Should the State of Israel make us choose... we will clearly choose to be martyrs, we are a nation that does not give up, we will die and win; the al-Aqsa Mosque is not a matter that can be given up on, and we shall win, God willing.

===Palestinian Authority===
On 5 October, Palestinian prime minister Salam Fayyad condemned Israel's decision to restrict entrance to the al-Aqsa Mosque compound on the Temple Mount in the wake of the riots, and called on Palestinians "to confront Israel".

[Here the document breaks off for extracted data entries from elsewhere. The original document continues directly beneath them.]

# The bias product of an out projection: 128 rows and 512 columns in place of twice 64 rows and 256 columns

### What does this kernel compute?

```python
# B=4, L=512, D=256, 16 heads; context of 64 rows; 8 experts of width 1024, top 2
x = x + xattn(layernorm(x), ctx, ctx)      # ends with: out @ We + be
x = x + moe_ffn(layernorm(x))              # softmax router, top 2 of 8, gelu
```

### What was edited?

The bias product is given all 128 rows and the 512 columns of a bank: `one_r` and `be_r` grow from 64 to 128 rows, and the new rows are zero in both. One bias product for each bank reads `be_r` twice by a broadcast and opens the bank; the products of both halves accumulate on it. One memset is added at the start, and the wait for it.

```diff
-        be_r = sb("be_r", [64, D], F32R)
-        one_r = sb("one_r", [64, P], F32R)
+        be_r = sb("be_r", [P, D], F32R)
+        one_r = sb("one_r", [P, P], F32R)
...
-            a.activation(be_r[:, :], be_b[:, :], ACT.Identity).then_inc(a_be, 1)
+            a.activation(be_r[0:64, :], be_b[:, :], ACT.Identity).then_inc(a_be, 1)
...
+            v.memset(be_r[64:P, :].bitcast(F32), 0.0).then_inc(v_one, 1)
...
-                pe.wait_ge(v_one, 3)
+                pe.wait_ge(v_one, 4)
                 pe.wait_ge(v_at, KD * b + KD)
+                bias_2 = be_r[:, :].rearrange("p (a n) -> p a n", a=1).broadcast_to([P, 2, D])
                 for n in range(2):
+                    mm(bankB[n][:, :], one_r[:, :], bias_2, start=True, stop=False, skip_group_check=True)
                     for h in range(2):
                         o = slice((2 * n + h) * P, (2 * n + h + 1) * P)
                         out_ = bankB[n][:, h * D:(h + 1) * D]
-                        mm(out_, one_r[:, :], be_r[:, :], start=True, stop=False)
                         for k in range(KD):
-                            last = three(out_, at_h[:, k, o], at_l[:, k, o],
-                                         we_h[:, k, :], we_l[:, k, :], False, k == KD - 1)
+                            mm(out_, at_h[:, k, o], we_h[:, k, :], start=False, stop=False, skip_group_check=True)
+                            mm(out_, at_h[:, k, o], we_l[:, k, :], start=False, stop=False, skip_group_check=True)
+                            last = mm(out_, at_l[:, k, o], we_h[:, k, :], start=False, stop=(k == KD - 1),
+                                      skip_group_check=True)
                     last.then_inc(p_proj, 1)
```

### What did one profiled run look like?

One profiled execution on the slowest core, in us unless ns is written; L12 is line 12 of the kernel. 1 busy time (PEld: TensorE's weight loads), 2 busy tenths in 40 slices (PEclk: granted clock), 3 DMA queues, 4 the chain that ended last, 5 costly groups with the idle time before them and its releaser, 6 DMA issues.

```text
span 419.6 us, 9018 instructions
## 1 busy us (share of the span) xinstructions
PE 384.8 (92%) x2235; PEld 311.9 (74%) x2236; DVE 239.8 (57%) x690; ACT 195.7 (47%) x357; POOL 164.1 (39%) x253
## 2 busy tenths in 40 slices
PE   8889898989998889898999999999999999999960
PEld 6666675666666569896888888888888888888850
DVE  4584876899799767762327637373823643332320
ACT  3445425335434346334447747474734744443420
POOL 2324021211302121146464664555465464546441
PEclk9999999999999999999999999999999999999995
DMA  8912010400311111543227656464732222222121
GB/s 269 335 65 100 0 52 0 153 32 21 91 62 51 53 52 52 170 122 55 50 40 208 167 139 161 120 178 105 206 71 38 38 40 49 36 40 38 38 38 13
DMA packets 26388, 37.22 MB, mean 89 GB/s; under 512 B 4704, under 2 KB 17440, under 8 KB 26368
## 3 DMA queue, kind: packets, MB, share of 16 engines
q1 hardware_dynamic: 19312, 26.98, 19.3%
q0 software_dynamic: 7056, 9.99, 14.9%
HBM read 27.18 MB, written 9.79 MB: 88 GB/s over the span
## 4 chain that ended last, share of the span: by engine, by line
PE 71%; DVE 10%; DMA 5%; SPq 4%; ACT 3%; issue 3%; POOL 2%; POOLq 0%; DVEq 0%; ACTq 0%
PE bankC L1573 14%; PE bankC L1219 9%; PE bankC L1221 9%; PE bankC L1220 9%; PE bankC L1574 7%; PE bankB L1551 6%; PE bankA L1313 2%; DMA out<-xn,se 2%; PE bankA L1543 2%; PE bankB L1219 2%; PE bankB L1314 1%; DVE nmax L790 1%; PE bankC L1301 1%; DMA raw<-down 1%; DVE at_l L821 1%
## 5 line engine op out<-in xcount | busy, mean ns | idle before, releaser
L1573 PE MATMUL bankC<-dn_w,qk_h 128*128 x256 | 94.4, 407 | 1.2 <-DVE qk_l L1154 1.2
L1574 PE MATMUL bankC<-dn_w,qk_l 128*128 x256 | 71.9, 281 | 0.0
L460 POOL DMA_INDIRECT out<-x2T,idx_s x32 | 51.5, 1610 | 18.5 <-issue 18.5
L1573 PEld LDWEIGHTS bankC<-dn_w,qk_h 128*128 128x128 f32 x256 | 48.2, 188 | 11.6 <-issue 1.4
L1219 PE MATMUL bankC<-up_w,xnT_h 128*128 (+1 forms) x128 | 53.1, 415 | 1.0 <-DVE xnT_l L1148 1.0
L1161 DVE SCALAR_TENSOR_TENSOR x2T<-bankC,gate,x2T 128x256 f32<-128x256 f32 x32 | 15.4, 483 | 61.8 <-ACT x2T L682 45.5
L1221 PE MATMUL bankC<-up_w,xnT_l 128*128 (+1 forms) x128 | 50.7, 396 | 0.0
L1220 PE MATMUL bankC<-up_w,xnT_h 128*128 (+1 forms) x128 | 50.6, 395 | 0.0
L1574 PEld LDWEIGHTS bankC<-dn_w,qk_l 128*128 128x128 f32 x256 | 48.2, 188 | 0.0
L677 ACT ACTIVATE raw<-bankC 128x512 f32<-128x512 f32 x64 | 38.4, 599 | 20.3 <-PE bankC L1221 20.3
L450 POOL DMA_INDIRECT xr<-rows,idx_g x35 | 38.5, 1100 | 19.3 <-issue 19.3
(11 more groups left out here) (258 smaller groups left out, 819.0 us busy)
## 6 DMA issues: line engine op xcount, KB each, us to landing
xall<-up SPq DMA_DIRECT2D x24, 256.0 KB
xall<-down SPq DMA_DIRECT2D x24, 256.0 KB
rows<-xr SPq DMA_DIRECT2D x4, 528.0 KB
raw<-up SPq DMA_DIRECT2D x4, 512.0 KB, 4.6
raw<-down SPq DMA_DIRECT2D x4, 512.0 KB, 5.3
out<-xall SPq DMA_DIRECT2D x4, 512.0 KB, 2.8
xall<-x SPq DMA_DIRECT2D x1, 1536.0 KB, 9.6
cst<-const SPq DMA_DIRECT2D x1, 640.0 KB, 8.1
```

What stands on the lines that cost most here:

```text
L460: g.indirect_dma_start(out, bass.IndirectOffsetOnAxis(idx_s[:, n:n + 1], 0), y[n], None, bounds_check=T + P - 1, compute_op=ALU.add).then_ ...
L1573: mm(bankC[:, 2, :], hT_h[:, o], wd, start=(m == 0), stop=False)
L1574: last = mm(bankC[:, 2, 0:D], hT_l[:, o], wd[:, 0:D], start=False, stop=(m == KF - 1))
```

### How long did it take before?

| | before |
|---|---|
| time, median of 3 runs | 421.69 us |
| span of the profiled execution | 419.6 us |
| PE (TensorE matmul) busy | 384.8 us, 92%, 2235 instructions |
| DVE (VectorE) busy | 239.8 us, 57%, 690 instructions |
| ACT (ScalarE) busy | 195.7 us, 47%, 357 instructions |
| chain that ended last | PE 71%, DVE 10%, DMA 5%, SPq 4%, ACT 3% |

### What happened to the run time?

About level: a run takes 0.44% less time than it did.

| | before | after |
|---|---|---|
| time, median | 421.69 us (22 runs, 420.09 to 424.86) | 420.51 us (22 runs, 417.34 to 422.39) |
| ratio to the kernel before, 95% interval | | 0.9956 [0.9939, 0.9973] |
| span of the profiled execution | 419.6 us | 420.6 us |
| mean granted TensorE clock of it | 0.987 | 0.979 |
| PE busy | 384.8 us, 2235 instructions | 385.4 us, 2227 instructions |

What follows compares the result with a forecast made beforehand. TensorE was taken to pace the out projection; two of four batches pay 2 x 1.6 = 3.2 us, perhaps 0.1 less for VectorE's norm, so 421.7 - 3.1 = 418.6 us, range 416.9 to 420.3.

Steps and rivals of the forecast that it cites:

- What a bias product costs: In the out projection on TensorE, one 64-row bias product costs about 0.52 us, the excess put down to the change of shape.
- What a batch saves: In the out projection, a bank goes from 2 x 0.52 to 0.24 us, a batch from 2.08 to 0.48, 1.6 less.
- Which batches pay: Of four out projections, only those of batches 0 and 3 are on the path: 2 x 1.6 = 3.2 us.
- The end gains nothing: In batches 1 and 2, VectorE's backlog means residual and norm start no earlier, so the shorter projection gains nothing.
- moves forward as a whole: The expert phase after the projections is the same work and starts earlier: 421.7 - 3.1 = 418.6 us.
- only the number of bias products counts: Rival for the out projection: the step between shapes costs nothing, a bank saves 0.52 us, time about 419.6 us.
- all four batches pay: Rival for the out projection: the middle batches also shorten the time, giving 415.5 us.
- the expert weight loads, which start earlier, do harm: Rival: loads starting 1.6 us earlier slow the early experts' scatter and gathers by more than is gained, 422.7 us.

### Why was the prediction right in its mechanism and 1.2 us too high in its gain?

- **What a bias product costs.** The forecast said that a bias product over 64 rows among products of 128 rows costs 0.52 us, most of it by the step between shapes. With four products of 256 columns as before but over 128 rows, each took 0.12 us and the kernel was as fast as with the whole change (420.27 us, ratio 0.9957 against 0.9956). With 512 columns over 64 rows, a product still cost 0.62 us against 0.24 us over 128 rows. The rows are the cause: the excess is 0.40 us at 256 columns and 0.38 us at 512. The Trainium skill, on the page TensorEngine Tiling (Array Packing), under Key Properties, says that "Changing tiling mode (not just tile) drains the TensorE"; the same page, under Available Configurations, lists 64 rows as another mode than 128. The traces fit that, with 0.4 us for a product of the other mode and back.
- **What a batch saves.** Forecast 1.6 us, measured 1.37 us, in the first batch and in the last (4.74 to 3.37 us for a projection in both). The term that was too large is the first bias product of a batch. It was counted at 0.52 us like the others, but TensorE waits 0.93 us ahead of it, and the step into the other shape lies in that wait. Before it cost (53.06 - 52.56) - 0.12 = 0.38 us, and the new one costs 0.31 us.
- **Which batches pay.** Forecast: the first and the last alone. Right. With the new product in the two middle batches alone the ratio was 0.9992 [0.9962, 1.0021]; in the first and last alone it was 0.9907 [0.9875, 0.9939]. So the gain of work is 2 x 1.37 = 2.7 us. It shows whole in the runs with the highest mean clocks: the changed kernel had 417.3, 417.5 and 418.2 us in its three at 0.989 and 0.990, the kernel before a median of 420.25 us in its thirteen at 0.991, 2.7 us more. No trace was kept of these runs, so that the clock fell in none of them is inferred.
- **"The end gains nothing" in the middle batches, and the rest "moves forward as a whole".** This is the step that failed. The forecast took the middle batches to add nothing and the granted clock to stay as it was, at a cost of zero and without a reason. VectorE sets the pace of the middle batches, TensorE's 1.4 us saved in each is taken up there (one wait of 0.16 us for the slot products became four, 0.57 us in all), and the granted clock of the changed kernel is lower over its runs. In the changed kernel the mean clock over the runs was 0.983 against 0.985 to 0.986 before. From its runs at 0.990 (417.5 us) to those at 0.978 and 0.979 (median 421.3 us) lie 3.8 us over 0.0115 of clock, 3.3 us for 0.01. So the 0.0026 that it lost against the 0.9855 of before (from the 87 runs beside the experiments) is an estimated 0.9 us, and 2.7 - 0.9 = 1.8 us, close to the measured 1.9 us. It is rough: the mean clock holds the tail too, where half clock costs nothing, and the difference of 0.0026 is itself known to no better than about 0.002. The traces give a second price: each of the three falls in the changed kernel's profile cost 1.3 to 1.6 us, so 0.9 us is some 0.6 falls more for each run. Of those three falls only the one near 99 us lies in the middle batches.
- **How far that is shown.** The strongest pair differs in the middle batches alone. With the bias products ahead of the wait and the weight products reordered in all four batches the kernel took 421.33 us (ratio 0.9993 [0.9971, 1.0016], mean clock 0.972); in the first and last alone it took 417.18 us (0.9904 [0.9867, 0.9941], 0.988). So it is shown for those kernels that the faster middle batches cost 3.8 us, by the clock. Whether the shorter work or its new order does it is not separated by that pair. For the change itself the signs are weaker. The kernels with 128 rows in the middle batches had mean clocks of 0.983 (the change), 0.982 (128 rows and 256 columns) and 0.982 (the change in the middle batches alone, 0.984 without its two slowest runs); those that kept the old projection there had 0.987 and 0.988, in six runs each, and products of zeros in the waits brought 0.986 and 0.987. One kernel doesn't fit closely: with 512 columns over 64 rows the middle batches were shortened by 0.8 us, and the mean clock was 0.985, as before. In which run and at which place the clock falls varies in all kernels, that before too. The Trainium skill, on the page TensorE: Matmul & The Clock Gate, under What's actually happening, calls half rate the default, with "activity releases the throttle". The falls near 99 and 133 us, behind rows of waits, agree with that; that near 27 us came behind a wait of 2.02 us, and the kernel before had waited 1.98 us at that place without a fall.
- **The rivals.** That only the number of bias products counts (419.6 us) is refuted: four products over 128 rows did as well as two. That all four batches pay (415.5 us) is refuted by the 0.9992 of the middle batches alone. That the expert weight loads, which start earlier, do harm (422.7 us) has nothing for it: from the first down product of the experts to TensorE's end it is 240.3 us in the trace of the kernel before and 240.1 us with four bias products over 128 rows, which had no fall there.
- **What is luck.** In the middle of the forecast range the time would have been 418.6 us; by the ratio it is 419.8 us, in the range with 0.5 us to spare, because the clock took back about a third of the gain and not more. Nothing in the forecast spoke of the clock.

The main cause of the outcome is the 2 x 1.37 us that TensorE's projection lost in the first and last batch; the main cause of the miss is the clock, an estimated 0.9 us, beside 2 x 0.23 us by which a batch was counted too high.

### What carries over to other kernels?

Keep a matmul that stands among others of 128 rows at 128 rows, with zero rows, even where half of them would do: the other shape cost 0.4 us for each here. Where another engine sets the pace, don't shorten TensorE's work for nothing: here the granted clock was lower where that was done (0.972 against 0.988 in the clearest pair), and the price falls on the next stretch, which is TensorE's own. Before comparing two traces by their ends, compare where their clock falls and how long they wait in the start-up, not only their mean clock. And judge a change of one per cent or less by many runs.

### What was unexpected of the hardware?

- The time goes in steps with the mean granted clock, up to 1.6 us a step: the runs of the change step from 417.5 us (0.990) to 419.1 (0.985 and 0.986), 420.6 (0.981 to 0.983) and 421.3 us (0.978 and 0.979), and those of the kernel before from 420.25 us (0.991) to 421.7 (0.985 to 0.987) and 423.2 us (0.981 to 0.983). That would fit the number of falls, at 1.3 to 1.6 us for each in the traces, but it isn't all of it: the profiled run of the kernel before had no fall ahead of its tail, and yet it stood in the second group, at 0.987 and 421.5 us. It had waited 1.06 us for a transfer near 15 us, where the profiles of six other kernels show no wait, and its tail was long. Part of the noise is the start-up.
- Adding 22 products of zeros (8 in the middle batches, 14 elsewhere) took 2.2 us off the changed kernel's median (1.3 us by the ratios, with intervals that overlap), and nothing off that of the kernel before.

We call on the Palestinian public to confront Israel and its plans, that are intended to prevent the Palestinian people from fulfilling their aspirations of establishing a Palestinian state in the occupied territories.

The Authority also decried "Israel's attempts to conduct Jewish prayer services in the Aksa compound" and urged the world "to force Israel to halt its efforts to Judaize the city."

===Hamas===
In early October, Hamas called for a new intifada (uprising) to "defend" Jerusalem and the al-Aqsa Mosque, located in the Temple Mount compound. The group issued a statement blaming Israel for the violence and saying that "harming al-Aqsa will blow up in the face of the Zionist aggression."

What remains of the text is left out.